On Thu, Jul 3, 2025, at 12:54 PM, Andreas Hennings wrote:
>> > A setter method injection is what I did in AttributeUtils, because it was
>> > the only real option. Alternatively, I suppose core could use property
>> > setter injection (either a magically named property like $__reflector, or
>> > a property that itself has an attribute on it, etc.). That would allow it
>> > to be set before the constructor is called, and with property hooks would
>> > allow processing either immediately or later in the constructor. The
>> > downside here is that Attribute are, generally, serializable, but a
>> > Reflection object is not. So if someone wanted a serializable attribute
>> > they would have to accept the property, use it, and then remember to unset
>> > it at some point.

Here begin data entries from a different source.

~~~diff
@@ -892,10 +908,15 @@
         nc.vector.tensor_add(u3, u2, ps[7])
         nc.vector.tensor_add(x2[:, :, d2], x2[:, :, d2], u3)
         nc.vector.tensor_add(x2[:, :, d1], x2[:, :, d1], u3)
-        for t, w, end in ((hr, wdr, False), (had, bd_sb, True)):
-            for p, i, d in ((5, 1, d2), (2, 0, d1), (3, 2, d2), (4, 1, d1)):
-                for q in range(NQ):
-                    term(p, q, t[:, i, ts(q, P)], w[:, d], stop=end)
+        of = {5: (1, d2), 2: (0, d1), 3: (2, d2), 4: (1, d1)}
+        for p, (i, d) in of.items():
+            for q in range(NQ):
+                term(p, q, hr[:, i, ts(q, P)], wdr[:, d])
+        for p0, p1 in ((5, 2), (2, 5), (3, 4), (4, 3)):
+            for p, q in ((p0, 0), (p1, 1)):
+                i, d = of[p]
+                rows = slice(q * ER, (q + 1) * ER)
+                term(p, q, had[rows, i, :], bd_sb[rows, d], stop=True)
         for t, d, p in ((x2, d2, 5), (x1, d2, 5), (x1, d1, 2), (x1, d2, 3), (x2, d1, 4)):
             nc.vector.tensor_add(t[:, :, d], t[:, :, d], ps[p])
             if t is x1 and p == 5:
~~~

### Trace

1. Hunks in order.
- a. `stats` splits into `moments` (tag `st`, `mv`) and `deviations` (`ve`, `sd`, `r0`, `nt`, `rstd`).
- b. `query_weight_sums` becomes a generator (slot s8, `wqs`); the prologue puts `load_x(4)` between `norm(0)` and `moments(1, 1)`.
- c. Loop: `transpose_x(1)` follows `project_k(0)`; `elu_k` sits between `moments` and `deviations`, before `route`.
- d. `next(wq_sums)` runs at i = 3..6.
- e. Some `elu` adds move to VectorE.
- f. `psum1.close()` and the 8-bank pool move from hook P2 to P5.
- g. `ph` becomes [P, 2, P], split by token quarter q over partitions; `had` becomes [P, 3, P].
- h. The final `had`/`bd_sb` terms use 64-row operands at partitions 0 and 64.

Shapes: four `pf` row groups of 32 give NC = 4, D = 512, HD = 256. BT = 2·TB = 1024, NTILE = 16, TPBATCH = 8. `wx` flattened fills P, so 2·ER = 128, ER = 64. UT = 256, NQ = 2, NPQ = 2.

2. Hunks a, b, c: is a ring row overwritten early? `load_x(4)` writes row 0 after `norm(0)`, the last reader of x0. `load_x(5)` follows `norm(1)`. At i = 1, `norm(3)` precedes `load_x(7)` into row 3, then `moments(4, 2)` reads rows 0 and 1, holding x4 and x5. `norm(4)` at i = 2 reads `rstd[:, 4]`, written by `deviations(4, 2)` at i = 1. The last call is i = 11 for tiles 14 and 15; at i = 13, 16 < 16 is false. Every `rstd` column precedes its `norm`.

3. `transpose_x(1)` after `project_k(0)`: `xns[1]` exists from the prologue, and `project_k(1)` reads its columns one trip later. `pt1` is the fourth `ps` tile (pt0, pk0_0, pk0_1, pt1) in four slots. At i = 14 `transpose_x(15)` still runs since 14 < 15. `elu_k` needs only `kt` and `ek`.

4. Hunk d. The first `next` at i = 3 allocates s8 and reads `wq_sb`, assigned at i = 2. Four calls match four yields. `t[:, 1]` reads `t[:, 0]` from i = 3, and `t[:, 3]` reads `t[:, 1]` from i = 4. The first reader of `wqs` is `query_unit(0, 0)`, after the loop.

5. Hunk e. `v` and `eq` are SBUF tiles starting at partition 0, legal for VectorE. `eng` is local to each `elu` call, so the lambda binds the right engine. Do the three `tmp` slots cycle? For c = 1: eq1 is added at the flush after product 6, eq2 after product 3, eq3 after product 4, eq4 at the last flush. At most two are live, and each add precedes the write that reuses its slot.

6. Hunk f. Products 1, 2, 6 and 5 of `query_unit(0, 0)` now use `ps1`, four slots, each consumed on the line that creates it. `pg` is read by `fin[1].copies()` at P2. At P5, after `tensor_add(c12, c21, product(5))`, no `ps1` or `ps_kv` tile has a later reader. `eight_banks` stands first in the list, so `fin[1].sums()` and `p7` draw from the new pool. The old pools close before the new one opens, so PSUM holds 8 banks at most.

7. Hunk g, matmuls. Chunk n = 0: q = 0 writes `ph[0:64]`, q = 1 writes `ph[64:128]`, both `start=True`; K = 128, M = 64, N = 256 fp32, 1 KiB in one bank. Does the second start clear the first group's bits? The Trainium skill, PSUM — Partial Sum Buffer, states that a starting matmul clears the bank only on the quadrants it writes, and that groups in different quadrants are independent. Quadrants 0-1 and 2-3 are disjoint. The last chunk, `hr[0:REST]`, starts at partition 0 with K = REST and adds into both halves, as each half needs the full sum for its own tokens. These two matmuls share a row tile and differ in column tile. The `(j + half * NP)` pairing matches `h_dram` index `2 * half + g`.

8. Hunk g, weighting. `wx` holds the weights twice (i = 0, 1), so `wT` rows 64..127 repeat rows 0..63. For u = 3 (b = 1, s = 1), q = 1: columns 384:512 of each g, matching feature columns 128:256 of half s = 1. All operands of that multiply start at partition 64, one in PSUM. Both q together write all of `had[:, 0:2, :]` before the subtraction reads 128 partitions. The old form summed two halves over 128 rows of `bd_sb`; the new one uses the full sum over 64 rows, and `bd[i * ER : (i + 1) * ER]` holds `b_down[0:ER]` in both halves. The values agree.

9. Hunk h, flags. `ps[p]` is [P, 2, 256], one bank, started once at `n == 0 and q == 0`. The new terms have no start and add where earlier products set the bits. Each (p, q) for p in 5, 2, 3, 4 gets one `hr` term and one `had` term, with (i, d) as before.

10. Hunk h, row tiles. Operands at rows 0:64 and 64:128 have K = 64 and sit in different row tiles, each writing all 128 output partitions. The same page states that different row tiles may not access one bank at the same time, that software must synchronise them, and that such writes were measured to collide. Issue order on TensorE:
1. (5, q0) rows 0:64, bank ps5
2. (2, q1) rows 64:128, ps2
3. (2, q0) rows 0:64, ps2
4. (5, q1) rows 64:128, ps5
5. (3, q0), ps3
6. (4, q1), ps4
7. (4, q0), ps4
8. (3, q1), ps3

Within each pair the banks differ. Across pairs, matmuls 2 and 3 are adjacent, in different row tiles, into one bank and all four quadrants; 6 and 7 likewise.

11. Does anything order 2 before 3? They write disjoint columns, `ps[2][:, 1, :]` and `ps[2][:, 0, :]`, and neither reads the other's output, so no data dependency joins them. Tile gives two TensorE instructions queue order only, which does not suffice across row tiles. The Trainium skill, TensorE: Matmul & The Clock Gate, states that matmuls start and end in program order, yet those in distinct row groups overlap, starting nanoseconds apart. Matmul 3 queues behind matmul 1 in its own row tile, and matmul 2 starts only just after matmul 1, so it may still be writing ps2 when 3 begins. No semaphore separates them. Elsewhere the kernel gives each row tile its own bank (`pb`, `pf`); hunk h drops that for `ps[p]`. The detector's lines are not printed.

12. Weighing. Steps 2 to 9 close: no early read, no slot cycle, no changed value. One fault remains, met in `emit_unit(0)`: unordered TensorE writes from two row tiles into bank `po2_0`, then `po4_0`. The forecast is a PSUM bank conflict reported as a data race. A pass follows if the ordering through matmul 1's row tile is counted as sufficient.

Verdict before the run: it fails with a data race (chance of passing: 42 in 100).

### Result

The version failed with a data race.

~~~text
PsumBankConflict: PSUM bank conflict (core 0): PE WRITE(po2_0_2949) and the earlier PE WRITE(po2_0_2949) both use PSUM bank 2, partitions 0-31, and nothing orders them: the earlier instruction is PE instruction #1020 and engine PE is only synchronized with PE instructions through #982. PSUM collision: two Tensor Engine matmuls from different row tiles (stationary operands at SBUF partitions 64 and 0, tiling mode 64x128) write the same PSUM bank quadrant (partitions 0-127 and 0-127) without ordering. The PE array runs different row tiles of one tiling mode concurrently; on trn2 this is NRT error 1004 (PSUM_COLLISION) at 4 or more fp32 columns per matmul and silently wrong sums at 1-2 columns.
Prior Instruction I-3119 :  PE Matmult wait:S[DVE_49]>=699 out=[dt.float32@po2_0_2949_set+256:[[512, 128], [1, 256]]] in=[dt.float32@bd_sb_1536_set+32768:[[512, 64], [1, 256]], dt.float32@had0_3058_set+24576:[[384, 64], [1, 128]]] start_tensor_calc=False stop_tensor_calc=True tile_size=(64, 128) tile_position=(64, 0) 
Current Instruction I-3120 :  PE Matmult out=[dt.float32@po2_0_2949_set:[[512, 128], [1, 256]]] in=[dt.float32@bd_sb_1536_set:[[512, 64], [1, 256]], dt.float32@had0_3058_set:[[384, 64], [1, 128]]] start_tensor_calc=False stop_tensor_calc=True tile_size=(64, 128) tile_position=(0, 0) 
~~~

That's clumsy.
>> >
>> > --Larry Garfield
>> >
>>
>> As someone that's written yet another userland "solution" for this problem,
>> I have an alternative solution, based somewhat on an internalised concept
>> of "never store Reflectors".
>>
>> Introduce an interface "ReflectorAttribute" (bike shedding to come); which
>> accepts a single Reflector argument.
>>
>> If the attribute implements the interface, the method is called immediately
>> following instantiation.
>
> Yep, this is the "method injection" mentioned by Larry, or what I
> referred to as "setter injection".
> I have not seen your library, but I assume that's where it is going.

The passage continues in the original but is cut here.